What is Geohashing?

Have you ever wondered how your ride-sharing app finds riders only nearby instead of the entire city? How does this happen at an algorithmic level?

You might think the system simply compares your (the user’s) geographical coordinates with those of drivers. But this approach requires scanning the coordinates of all drivers in the database to then find the ones around you.

And scanning each of those coordinates is a two-dimensional search because geographical coordinates consist of latitudes/longitude pairs.

So the database has to check both axes separately, which further slows down the operation. Why? Because most databases can only handle 1-dimensional data. Pretty complex and time-consuming, I know.

That’s the problem Gustavo Niemeyer noticed back in 2008 and presented the geohashing algorithm.

Geohashing takes a 2D pair of coordinates and turns them into a short alphanumeric string called a geohash. Since this string is linear, databases have to query less data to find nearby points of a given point.

This isn’t the only benefit of geohashing. It offers a lot more, but not without introducing a few inefficiencies along the way.

Read this comprehensive guide on geohashing to explore the good and the bad about geohashing. But more especially, read this blog to learn how the algorithm works. I have explained and demonstrated the steps to give you a thorough understanding.

Let’s start.

An orange graphic with text ‘What is Geohashing?
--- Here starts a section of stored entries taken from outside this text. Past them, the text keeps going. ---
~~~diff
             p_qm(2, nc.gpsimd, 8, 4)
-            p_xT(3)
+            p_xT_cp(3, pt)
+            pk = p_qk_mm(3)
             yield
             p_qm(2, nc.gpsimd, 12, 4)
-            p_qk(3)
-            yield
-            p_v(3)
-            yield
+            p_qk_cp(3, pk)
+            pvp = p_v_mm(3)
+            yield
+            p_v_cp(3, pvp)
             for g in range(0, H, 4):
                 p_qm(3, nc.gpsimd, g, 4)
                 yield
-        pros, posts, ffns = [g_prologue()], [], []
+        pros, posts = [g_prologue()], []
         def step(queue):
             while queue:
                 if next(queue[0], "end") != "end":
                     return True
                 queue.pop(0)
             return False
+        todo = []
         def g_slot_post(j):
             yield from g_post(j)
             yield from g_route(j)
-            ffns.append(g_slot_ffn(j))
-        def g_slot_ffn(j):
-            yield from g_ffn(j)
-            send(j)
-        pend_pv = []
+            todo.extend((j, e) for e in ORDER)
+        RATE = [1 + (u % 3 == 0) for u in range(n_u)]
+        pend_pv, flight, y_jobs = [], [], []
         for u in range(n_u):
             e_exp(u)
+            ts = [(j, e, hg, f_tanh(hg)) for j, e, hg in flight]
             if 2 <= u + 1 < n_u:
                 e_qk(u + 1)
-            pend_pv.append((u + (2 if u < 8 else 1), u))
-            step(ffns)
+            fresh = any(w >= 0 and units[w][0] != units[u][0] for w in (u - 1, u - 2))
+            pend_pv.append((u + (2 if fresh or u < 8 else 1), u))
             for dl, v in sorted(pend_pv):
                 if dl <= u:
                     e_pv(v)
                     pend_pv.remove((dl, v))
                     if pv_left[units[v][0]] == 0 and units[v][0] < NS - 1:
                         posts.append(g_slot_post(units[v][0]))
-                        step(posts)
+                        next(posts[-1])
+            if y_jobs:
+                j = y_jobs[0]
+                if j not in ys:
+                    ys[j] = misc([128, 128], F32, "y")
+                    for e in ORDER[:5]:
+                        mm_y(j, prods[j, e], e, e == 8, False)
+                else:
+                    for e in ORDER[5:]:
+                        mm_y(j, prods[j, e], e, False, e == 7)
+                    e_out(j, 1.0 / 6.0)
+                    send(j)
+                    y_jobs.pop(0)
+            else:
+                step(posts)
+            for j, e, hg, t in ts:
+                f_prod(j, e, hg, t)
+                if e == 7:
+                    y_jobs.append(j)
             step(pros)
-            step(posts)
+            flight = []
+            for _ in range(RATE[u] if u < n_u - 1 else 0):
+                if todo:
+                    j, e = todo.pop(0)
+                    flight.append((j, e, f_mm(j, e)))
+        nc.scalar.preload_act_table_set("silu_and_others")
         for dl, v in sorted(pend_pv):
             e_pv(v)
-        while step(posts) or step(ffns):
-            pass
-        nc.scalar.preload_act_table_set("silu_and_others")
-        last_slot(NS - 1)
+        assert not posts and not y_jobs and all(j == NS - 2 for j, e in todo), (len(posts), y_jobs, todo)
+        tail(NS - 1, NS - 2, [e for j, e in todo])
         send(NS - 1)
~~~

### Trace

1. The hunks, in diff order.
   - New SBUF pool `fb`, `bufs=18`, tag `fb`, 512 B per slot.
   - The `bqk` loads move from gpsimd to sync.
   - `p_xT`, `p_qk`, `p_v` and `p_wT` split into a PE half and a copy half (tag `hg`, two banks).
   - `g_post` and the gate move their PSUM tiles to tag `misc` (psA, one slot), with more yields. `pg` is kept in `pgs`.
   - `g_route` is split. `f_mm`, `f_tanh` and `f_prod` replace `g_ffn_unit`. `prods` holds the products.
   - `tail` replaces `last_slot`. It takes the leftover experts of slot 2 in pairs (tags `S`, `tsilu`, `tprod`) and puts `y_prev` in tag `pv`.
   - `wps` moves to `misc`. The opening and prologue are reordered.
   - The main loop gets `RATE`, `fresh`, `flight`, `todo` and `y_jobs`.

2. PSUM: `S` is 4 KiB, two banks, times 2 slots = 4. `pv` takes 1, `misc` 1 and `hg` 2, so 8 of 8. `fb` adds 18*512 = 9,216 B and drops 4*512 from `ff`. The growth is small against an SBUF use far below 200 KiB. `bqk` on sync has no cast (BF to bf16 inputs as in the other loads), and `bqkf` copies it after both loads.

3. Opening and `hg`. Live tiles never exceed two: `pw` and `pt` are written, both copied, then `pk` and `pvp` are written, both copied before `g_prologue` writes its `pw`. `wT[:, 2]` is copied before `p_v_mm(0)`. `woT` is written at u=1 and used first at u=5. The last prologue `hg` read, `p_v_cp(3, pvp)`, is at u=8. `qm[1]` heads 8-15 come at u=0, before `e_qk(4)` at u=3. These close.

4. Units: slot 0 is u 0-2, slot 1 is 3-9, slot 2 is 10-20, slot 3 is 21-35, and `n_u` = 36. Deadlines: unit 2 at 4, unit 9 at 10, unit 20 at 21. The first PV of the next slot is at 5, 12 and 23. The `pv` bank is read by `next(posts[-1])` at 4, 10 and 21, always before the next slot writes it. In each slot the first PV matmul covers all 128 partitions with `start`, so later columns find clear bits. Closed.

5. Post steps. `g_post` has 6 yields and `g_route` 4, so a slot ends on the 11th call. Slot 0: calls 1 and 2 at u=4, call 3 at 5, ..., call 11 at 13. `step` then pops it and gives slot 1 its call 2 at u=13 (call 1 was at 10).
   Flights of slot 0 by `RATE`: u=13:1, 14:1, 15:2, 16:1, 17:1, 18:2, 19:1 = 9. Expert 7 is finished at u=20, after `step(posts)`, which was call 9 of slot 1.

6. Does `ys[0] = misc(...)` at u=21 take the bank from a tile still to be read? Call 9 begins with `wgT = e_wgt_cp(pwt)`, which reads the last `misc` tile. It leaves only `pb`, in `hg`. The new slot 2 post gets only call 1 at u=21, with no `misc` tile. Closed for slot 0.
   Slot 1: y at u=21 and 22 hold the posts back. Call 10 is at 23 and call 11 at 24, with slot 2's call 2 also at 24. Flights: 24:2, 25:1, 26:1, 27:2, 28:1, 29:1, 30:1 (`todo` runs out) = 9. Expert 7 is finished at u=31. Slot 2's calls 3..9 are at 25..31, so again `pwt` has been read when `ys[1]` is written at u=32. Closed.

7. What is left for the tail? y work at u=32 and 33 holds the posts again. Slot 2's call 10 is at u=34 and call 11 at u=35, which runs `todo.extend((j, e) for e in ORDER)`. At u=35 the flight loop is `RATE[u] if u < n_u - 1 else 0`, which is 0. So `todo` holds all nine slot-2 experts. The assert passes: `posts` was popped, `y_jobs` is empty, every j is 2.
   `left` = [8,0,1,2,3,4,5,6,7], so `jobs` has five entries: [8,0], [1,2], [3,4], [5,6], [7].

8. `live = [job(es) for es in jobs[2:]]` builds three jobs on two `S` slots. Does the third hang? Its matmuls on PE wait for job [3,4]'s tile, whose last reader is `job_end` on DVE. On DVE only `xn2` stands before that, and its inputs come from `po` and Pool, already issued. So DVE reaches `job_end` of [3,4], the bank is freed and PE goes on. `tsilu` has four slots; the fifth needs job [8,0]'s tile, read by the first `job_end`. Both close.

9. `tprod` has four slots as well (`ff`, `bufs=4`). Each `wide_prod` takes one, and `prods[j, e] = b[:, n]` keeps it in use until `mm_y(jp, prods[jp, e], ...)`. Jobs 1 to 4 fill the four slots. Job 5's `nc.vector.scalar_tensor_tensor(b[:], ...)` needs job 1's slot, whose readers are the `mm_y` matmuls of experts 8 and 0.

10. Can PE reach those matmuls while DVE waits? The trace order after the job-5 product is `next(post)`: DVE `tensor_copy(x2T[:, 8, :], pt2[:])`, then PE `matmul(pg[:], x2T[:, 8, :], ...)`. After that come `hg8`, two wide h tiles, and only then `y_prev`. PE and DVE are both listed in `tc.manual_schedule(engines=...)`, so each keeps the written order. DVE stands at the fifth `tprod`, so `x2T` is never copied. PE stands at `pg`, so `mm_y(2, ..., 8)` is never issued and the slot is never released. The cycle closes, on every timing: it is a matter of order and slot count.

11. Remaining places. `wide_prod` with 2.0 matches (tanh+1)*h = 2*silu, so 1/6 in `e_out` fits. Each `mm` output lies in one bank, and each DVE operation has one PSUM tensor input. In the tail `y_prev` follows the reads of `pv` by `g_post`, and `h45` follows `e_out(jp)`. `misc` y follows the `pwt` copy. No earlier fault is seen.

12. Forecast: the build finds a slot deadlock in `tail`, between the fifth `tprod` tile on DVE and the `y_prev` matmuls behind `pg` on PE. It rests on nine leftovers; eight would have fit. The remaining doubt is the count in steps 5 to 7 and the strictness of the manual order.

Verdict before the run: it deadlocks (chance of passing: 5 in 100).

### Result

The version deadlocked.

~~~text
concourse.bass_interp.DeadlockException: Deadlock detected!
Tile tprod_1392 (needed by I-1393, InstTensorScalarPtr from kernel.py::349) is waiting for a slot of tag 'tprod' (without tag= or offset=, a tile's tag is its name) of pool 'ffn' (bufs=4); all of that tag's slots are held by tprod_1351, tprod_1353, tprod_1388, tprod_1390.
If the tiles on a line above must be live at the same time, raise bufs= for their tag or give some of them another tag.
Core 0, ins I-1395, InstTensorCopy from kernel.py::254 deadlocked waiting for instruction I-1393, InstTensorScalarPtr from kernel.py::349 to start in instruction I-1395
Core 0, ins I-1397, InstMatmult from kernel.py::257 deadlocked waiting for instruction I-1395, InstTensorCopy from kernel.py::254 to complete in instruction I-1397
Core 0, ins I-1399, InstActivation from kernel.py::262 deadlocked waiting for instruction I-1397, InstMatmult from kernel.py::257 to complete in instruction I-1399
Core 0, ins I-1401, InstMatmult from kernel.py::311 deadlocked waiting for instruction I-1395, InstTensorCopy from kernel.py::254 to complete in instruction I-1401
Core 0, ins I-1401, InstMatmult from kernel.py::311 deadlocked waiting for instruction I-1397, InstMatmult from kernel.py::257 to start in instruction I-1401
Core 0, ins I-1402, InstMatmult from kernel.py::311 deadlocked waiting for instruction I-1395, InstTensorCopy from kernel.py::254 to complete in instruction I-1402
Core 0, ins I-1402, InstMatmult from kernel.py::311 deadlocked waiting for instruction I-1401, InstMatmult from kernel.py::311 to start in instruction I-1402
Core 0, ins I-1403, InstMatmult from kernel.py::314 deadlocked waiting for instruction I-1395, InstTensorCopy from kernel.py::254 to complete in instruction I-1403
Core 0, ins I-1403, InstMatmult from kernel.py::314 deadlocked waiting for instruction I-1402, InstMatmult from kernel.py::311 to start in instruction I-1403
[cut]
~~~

Everything You Need to Know’ and a map pin icon on a grid.

How Geohashing Works

Below is the step-by-step process that explains exactly how geohashing works in detail.

Step 1: Convert Latitude/Longitude Coordinates to Binary

A coordinate system made of latitude and longitude ranges defines the boundaries of the planet.

The latitude ranges from –90° to +90°, and the longitude goes from –180° to +180°.

A combination of numbers from these two ranges can describe any point on Earth.

For instance, the (latitude, longitude) coordinates for the Walter Pyramid in California are 33.78764, -118.1142.

The geohashing algorithm splits in half the geographical coordinates of a location repeatedly to come up with the geohash string.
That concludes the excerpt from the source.